SANITATION – IN DEPTH RESEARCH: PUBLIC TOILETS

After a public consultation of informal sector workers highlighted that public toilets were an essential and missing piece of urban infrastructure, Transparent Chennai decided to undertake a detailed study of these toilets in the city.

We first gathered basic data about toilets. According to the city’s responses to our RtI, Chennai only has a total of 715 public toilets, indicating an acute shortage of public toilets relative to need. Moreover, Chennai Corporation does not maintain a central repository of the number and locations of public toilets within the city at all; only the Zonal offices have this information. Our team also found discrepancies in information acquired directly from the zonal offices and when the same data was requested through RtI. Zonal data listed a total of 572 public toilets while that from RtI showed 715. Such discrepancies in raw data indicate a weak foundation on the basis of which plans and policies are formulated.

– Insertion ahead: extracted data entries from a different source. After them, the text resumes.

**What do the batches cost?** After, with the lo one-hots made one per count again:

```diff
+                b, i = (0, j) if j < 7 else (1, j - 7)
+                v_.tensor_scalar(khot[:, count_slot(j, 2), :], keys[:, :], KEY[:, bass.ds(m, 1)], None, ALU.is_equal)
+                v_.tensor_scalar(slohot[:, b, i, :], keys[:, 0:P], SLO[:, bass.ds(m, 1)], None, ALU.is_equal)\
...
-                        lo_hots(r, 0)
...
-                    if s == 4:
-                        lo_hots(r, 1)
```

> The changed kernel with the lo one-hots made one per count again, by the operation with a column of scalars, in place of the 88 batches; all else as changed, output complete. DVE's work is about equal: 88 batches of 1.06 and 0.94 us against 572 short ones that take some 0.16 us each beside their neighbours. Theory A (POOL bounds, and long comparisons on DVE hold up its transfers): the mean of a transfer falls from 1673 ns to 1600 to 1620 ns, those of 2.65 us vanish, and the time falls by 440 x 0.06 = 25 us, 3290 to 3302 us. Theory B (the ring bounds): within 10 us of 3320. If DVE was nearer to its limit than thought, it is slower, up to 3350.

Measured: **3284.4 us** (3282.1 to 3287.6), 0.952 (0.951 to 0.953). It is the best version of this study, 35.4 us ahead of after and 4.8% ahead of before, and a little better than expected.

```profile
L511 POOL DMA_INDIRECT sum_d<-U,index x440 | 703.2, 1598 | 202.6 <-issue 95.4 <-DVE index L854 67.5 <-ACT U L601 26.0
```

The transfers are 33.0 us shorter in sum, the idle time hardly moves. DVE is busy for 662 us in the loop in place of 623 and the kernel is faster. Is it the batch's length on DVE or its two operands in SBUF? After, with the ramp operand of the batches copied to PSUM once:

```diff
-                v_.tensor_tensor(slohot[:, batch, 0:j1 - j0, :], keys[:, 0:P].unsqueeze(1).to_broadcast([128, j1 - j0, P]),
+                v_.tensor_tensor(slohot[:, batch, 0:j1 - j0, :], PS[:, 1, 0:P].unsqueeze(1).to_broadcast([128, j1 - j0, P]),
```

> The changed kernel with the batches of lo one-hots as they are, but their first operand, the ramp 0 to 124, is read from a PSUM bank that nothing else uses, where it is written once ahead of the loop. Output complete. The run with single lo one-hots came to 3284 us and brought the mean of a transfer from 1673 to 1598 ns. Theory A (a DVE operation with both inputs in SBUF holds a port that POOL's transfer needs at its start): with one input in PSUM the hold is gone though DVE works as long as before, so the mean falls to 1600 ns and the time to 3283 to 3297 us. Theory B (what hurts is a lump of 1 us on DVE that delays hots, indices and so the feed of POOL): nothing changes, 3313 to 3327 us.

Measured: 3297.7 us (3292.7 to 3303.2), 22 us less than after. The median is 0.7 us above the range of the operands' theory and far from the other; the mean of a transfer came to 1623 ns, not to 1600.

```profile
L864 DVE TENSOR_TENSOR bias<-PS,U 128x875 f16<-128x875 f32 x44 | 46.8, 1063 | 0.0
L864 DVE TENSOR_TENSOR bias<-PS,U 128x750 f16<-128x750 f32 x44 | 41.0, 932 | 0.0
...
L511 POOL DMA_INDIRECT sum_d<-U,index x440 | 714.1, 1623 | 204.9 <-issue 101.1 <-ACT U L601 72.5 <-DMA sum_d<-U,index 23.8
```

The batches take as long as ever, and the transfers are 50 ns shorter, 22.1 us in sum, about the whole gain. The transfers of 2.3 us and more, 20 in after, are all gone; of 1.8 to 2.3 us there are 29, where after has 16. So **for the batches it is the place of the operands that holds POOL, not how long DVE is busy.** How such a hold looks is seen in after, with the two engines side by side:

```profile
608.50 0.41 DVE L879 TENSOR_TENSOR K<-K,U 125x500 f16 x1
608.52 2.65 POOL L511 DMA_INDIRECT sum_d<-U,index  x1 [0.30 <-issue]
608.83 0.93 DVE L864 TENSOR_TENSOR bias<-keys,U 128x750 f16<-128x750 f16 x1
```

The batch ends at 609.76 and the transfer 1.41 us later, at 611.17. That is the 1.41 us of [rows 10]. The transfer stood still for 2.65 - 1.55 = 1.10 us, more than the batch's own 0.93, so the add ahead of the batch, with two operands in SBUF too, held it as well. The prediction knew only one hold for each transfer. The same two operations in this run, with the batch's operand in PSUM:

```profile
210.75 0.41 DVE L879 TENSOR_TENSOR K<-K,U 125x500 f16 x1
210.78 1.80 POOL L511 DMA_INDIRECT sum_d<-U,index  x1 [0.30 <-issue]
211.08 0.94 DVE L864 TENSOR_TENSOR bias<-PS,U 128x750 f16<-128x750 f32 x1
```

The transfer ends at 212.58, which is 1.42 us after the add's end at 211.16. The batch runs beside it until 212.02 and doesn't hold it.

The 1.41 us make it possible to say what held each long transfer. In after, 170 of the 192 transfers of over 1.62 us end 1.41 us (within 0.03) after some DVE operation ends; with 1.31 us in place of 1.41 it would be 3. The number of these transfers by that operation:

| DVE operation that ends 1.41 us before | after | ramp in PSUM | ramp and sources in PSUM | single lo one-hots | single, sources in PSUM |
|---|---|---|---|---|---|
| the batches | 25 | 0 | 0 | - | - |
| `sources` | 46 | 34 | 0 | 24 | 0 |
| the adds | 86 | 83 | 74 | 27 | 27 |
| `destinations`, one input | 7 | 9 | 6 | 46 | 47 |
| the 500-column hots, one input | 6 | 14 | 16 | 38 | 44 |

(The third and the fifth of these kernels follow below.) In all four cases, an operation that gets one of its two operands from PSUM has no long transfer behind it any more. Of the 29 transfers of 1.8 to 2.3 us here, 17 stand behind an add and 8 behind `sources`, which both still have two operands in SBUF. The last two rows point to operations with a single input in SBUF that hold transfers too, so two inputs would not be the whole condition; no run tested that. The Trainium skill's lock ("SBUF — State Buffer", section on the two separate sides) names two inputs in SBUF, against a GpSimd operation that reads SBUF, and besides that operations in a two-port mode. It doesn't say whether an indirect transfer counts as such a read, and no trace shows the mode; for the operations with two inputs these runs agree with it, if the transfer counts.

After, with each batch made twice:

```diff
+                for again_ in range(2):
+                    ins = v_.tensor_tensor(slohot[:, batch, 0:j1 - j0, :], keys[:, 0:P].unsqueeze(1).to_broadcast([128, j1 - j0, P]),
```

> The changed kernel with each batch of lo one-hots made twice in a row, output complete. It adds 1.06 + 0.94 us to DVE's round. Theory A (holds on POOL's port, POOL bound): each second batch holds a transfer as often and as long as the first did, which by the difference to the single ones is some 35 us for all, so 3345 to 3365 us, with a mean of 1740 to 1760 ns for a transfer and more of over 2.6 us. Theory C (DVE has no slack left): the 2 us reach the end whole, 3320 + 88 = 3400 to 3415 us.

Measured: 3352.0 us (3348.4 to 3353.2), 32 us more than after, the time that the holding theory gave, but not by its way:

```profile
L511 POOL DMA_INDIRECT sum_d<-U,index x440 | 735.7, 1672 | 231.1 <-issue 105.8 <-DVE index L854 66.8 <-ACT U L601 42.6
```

Our team’s mapping and survey of all toilets in Zone 4, which had a total of 49 toilets to serve a population of 4 lakhs, revealed unexpected ground realities. While one would expect women to be thronging these toilets, the contrary was true during our field visits and interviews with caretakers. Not many women and negligible numbers of children were seen to be using these toilets. What could be the reasons for this surprising finding?

Firstly, a number of the toilets were not well maintained. Problems like blocked sewers, insufficient or no lighting, stench, and structural damages like cracked ceilings, seepage, and absence of doors in individual latrines were common. Secondly, users were being charged for the services they availed despite a reported ban against pay-and-use toilets, and the user fees varied from one toilet facility to another. Thirdly, it was clear even from our observations that these toilets were not in areas where they would most be needed. Often, the toilets were in areas with sparse populations or limited foot traffic, away from informal settlements, marketplaces and bus-stops, and were often hidden by walls or trees.

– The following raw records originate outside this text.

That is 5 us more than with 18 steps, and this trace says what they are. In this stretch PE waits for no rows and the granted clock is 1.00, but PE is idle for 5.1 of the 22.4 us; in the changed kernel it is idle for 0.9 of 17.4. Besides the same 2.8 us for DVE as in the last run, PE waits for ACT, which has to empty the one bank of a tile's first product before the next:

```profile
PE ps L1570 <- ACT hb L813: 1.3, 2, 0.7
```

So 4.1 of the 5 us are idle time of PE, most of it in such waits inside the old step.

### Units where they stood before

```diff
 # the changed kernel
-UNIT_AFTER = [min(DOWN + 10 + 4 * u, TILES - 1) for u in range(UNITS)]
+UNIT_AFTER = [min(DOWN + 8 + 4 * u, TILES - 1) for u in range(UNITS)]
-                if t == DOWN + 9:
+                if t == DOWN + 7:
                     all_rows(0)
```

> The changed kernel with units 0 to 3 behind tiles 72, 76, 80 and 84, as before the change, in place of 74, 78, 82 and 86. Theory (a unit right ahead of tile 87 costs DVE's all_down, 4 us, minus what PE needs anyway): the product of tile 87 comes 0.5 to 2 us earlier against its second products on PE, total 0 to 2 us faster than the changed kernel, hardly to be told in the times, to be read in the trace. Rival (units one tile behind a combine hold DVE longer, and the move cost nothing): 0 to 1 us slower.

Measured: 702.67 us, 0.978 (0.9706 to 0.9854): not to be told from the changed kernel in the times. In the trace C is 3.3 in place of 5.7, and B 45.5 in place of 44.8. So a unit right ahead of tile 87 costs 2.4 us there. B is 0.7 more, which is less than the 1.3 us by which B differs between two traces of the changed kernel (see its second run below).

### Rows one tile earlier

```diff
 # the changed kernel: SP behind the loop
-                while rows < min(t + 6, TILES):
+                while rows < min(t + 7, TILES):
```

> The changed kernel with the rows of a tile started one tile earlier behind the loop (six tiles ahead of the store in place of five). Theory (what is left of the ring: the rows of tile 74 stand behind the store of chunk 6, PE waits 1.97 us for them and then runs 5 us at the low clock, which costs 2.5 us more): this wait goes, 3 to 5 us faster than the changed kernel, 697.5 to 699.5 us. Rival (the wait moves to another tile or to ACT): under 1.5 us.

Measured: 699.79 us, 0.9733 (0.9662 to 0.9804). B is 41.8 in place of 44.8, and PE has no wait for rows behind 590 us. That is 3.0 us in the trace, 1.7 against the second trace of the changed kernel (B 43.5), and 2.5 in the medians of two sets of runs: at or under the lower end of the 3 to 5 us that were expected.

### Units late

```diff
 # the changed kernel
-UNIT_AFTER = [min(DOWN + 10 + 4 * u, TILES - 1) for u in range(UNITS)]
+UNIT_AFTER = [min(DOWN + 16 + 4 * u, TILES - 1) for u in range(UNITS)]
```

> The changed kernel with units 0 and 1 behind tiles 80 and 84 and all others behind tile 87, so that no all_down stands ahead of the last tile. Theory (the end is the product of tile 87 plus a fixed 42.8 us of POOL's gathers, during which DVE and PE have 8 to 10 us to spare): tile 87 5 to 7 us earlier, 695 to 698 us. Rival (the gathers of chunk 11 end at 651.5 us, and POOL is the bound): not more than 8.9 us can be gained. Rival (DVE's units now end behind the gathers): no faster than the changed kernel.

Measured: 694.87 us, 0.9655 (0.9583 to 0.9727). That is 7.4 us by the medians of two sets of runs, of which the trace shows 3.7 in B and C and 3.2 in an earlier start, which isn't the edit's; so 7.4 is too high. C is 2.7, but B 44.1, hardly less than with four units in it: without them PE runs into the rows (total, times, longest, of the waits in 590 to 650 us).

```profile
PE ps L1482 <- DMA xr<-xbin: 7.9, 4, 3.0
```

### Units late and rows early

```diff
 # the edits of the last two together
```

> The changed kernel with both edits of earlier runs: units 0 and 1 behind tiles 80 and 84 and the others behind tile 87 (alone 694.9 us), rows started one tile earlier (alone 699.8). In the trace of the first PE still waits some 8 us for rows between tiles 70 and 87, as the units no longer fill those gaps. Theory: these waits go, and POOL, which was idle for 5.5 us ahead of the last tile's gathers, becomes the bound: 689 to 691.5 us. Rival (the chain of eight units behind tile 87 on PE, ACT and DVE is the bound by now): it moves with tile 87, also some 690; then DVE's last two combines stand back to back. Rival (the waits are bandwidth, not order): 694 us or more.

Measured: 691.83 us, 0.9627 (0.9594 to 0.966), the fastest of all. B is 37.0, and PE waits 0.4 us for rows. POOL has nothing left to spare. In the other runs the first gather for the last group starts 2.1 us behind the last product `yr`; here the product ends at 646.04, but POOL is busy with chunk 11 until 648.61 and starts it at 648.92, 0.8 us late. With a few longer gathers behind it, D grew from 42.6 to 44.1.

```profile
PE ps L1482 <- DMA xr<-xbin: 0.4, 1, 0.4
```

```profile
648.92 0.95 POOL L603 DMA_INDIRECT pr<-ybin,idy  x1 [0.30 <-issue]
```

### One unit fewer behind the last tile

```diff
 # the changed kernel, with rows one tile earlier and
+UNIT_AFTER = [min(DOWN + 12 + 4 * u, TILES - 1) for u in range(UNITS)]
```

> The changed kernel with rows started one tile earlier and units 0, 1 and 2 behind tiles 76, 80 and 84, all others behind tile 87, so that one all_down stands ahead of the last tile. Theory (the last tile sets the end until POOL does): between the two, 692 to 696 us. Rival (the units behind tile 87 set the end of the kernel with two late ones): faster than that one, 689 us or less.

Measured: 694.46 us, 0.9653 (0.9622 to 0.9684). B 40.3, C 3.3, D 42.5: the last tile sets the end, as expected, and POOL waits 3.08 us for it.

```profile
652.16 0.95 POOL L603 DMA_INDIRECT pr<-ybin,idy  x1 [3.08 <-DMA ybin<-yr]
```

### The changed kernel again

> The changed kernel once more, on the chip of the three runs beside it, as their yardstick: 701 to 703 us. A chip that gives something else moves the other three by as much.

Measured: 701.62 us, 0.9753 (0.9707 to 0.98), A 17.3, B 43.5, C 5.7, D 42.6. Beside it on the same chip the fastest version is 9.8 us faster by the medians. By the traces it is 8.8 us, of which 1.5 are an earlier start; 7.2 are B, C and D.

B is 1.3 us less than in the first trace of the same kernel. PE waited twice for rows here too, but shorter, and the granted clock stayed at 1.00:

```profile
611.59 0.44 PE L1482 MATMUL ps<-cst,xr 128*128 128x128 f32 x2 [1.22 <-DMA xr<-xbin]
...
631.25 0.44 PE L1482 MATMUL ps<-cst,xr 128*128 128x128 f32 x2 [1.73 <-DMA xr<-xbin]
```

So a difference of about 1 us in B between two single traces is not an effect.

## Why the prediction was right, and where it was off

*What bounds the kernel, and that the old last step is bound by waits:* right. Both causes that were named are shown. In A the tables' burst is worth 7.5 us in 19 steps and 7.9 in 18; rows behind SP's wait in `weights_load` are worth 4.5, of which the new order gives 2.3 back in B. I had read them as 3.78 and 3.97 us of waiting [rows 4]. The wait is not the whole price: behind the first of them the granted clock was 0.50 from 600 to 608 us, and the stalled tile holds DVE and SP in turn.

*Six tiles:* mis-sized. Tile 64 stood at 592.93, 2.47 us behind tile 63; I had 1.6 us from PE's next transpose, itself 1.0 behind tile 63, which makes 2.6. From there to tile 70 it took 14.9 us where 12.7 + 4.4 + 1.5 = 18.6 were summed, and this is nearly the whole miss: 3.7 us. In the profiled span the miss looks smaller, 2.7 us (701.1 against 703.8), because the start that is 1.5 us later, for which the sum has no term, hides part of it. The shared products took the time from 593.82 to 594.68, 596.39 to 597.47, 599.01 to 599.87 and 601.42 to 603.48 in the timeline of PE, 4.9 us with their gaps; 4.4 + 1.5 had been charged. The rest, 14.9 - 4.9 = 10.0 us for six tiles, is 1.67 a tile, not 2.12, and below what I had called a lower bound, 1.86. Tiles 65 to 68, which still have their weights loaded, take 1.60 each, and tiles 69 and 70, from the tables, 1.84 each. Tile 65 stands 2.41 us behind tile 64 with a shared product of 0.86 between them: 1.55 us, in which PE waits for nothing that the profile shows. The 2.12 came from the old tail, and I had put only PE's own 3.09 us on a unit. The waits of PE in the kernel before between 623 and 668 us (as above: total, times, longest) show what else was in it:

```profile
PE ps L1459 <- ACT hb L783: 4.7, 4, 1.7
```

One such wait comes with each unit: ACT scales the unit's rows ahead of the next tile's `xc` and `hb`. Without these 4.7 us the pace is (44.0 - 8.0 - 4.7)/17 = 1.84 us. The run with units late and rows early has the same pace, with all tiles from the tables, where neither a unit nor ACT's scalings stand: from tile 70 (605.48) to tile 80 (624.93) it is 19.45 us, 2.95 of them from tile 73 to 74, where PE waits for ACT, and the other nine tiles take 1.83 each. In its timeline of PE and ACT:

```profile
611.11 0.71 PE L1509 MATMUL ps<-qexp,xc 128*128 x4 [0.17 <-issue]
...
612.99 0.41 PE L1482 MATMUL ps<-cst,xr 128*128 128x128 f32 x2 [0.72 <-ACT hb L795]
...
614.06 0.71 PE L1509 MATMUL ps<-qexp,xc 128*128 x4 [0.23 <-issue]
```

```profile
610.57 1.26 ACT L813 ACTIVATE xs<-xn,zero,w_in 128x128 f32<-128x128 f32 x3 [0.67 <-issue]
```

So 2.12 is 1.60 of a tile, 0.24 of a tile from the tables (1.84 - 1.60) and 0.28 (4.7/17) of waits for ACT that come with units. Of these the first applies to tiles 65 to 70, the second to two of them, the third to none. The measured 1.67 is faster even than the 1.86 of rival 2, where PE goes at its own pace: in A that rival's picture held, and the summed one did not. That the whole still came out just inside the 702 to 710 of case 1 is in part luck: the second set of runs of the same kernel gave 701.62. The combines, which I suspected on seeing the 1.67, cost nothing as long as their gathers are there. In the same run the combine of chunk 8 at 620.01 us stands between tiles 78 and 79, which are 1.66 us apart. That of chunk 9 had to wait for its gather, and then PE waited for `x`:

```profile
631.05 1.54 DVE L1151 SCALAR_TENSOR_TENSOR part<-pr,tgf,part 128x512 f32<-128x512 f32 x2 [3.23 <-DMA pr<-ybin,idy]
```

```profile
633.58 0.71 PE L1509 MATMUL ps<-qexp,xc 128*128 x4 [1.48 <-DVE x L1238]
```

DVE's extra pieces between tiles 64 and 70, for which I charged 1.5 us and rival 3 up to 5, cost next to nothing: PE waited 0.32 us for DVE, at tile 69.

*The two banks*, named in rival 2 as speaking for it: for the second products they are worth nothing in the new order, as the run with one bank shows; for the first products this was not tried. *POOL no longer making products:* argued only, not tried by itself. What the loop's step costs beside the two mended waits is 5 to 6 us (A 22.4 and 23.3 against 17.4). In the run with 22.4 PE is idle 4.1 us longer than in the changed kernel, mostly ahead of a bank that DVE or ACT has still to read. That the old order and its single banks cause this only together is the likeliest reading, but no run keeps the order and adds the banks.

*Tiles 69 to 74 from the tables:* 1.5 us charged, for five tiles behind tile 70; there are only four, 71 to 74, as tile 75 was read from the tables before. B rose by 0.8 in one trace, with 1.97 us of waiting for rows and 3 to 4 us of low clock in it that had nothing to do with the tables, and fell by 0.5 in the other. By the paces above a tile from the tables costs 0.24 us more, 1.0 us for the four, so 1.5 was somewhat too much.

Toilets and Undeveloped Slums

Toilets and Undeveloped Slums

The map above, which we created by juxtaposing data of undeclared slums taken from the TNSCB with our map of toilets in Zone 4, confirmed our suspicions from the field. Undeclared slums are likely to be areas of highest need for sanitation, because they are slums in which no state money has been put towards environmental improvements. Yet, there are multiple toilets in locations where there are no undeclared slums recorded at all (red arrows), suggesting that toilets are not being built strategically to address the greatest needs.

Our interviews with government officials from Metrowater, the Slum Clearance Board, and the Corporation of Chennai’s zonal offices highlighted the absence of accountability for public toilets, as well as for sanitation for the poor as a whole. At the zonal level, sanitary inspectors report to the Zonal Heath Officer and are responsible for public health in designated wards, including monitoring toilets. Unfortunately, these inspectors, who make daily rounds of their wards and are most aware of the local sanitation needs and problems, have no authority over the zonal engineers who actually maintain, construct, and demolish toilets. At the city level, there is no department, agency, or individual exclusively responsible for increasing access to sanitation for the poor, and residents in undeclared slums are largely overlooked.